== INPUT DATA ==
______

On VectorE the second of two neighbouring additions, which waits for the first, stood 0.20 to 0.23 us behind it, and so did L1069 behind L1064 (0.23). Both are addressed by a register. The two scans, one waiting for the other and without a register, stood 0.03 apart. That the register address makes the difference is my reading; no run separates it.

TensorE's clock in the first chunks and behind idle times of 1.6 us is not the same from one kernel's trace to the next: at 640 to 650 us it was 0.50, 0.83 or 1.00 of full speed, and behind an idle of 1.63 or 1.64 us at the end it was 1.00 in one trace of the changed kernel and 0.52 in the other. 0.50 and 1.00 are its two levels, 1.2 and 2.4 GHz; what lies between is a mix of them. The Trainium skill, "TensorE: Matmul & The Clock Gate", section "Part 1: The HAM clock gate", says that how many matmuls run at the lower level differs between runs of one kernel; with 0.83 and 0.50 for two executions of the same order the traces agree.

______

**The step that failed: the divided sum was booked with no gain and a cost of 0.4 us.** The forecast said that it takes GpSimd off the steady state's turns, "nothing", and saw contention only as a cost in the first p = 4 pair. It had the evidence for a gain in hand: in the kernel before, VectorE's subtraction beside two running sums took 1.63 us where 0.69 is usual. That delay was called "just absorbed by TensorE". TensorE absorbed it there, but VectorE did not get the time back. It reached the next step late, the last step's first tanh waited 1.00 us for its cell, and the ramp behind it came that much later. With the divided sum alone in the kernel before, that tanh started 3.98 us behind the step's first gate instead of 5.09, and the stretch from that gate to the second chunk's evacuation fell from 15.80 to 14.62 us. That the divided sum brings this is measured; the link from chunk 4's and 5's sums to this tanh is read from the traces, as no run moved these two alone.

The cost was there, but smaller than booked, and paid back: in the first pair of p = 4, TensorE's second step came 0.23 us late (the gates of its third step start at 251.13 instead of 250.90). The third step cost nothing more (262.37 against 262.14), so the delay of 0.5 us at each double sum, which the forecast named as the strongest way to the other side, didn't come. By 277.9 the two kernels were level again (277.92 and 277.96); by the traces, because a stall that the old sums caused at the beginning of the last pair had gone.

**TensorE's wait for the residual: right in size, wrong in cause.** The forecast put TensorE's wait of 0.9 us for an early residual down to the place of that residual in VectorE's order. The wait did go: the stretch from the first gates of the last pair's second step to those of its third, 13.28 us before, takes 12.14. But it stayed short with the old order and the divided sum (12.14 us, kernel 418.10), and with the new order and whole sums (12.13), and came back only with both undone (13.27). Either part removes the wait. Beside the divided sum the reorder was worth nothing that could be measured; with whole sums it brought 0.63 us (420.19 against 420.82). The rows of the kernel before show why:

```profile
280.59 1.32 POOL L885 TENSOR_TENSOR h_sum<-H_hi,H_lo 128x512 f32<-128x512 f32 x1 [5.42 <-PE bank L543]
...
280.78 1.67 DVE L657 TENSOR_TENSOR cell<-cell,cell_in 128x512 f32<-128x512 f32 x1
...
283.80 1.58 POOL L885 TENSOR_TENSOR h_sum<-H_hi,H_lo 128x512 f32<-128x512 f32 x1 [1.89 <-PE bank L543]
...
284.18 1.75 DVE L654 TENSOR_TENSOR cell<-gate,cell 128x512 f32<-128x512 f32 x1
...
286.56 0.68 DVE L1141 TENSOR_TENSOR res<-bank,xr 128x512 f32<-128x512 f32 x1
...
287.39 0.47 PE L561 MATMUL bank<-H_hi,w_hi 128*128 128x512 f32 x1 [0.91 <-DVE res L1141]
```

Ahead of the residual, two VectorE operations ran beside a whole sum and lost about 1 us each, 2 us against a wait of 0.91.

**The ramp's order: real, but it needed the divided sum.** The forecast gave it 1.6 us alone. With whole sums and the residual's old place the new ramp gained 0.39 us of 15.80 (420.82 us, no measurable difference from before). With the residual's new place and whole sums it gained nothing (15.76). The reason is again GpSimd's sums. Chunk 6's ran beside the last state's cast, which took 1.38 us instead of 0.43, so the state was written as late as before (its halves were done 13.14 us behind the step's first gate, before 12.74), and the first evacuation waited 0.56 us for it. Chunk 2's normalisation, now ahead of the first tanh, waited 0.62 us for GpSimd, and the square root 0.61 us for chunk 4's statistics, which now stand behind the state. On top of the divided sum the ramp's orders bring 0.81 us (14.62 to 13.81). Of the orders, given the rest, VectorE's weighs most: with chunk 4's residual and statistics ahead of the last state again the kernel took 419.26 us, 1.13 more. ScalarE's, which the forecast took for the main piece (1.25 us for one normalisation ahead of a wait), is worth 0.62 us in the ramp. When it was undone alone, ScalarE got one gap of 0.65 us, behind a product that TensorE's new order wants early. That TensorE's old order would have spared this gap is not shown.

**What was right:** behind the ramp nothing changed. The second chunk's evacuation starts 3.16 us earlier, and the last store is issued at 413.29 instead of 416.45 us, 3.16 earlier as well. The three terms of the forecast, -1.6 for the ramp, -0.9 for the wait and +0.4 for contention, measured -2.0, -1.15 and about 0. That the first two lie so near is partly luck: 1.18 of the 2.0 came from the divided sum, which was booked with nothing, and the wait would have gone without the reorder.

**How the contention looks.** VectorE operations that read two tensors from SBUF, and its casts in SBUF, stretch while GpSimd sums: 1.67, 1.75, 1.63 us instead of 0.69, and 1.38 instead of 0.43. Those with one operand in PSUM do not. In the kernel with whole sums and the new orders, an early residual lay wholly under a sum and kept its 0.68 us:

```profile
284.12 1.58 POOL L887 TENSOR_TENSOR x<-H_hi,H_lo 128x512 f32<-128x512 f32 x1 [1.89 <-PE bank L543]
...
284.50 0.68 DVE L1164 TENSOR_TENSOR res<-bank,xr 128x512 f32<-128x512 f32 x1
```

______

== DESCRIPTION OF THE TASK ==
Please report every line among the entries that includes "POOL".

== WRITTEN ANSWER ==
280.59 1.32 POOL L885 TENSOR_TENSOR h_sum<-H_hi,H_lo 128x512 f32<-128x512 f32 x1 [5.42 <-PE bank L543]
283.80 1.58 POOL L885 TENSOR_TENSOR h_sum<-H_hi,H_lo 128x512 f32<-128x512 f32 x1 [1.89 <-PE bank L543]
284.12 1.58 POOL L887 TENSOR_TENSOR x<-H_hi,H_lo 128x512 f32<-128x512 f32 x1 [1.89 <-PE bank L543]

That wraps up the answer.